-------- The data

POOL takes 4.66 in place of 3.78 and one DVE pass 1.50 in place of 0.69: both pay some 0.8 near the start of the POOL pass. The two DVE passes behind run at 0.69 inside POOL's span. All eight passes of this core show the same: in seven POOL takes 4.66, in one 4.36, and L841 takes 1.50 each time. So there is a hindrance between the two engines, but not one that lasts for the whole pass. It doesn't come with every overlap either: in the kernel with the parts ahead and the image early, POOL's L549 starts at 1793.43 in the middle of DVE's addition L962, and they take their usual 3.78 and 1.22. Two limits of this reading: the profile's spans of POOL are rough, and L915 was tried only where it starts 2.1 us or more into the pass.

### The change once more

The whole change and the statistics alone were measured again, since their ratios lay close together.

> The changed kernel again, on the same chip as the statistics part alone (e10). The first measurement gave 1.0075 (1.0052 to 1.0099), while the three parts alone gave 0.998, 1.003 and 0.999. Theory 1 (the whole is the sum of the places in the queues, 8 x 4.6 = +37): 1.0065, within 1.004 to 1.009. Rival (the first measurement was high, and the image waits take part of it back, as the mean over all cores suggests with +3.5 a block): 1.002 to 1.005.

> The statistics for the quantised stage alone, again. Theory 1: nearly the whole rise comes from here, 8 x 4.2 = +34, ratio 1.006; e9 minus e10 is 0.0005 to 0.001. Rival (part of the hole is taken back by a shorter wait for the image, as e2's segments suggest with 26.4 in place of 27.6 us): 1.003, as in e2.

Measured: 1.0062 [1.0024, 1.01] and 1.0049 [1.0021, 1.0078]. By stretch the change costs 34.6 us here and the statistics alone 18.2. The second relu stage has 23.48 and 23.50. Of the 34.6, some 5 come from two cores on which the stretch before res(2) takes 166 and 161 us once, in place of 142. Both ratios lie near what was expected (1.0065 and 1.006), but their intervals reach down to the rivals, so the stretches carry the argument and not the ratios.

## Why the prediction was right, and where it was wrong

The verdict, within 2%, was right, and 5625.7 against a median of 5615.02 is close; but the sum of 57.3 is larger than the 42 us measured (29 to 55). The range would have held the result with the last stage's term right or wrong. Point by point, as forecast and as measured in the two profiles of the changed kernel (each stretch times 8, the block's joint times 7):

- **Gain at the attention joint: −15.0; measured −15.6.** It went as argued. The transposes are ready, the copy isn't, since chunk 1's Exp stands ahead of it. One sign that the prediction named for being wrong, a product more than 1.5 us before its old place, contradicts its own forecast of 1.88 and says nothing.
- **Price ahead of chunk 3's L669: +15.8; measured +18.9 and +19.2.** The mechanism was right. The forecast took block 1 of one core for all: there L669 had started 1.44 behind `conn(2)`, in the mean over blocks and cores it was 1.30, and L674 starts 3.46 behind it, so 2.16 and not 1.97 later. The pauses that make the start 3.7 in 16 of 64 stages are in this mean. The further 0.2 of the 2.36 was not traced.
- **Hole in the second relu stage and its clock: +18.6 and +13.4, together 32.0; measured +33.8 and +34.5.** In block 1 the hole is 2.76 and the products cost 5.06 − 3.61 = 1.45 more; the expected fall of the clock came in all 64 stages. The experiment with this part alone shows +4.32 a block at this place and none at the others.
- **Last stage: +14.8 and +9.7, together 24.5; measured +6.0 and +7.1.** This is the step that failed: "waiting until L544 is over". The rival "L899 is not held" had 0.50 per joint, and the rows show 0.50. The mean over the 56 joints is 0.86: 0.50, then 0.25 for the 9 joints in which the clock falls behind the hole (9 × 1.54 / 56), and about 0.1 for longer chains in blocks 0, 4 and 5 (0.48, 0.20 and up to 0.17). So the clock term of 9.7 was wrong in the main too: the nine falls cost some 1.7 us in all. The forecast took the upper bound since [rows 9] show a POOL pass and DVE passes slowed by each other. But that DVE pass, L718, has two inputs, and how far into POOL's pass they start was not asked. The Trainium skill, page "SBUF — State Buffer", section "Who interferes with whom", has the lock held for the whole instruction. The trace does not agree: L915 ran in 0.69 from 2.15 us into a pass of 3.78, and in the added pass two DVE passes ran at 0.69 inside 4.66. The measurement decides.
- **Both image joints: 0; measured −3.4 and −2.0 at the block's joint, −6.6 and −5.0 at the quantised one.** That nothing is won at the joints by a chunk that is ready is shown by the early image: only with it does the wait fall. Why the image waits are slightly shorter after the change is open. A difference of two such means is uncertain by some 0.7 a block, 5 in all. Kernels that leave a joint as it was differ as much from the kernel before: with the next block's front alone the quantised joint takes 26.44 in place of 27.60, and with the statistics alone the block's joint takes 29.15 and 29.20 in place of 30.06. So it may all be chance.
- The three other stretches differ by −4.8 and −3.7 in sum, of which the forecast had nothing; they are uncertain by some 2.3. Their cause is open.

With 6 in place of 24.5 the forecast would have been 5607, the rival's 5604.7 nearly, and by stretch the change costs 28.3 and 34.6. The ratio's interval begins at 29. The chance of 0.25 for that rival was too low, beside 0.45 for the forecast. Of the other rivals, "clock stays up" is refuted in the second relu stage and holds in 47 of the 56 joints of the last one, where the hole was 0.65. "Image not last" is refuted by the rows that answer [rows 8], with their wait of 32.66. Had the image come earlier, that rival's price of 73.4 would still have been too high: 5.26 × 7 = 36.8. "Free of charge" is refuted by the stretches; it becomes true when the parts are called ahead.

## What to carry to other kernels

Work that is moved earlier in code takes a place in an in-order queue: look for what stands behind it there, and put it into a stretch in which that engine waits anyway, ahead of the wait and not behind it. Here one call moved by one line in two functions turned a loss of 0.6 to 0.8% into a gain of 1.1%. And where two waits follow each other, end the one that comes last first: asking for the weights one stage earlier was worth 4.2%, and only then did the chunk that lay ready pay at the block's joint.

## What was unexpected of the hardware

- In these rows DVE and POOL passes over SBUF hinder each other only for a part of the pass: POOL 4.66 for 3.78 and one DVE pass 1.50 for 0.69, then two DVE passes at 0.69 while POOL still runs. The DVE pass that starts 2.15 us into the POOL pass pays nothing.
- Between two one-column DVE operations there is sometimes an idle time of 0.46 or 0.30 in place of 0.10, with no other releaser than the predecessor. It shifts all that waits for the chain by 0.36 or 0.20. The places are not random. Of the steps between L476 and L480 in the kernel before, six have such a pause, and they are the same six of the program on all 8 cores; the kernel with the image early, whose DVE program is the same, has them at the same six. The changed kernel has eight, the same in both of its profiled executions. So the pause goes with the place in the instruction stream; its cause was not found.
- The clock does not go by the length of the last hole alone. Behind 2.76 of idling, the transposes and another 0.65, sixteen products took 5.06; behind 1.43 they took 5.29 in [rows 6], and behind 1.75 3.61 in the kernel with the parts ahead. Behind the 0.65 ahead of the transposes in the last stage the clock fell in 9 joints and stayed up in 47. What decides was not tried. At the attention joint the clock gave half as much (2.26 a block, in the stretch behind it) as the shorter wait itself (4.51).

----------------

**Task prompt**
From the line containing "Work that is" to the final line of the data, repeat each line exactly. Include both ends.

**Output of the exercise**
Work that is moved earlier in code takes a place in an in-order queue: look for what stands behind it there, and put it into a stretch in which that engine waits anyway, ahead of the wait and not behind it. Here one call moved by one line in two functions turned a loss of 0.6 to 0.8% into a gain of 1.1%. And where two waits follow each other, end the one that comes last first: asking for the weights one stage earlier was worth 4.2%, and only then did the chunk that lay ready pay at the block's joint.

## What was unexpected of the hardware

- In these rows DVE and POOL passes over SBUF hinder each other only for a part of the pass: POOL 4.66 for 3.78 and one DVE pass 1.50 for 0.69, then two DVE passes at 0.69 while POOL still runs. The DVE pass that starts 2.15 us into the POOL pass pays nothing.
- Between two one-column DVE operations there is sometimes an idle time of 0.46 or 0.30 in place of 0.10, with no other releaser than the predecessor. It shifts all that waits for the chain by 0.36 or 0.20. The places are not random. Of the steps between L476 and L480 in the kernel before, six have such a pause, and they are the same six of the program on all 8 cores; the kernel with the image early, whose DVE program is the same, has them at the same six. The changed kernel has eight, the same in both of its profiled executions. So the pause goes with the place in the instruction stream; its cause was not found.
- The clock does not go by the length of the last hole alone. Behind 2.76 of idling, the transposes and another 0.65, sixteen products took 5.06; behind 1.43 they took 5.29 in [rows 6], and behind 1.75 3.61 in the kernel with the parts ahead. Behind the 0.65 ahead of the transposes in the last stage the clock fell in 9 joints and stayed up in 47. What decides was not tried. At the attention joint the clock gave half as much (2.26 a block, in the stretch behind it) as the shorter wait itself (4.51).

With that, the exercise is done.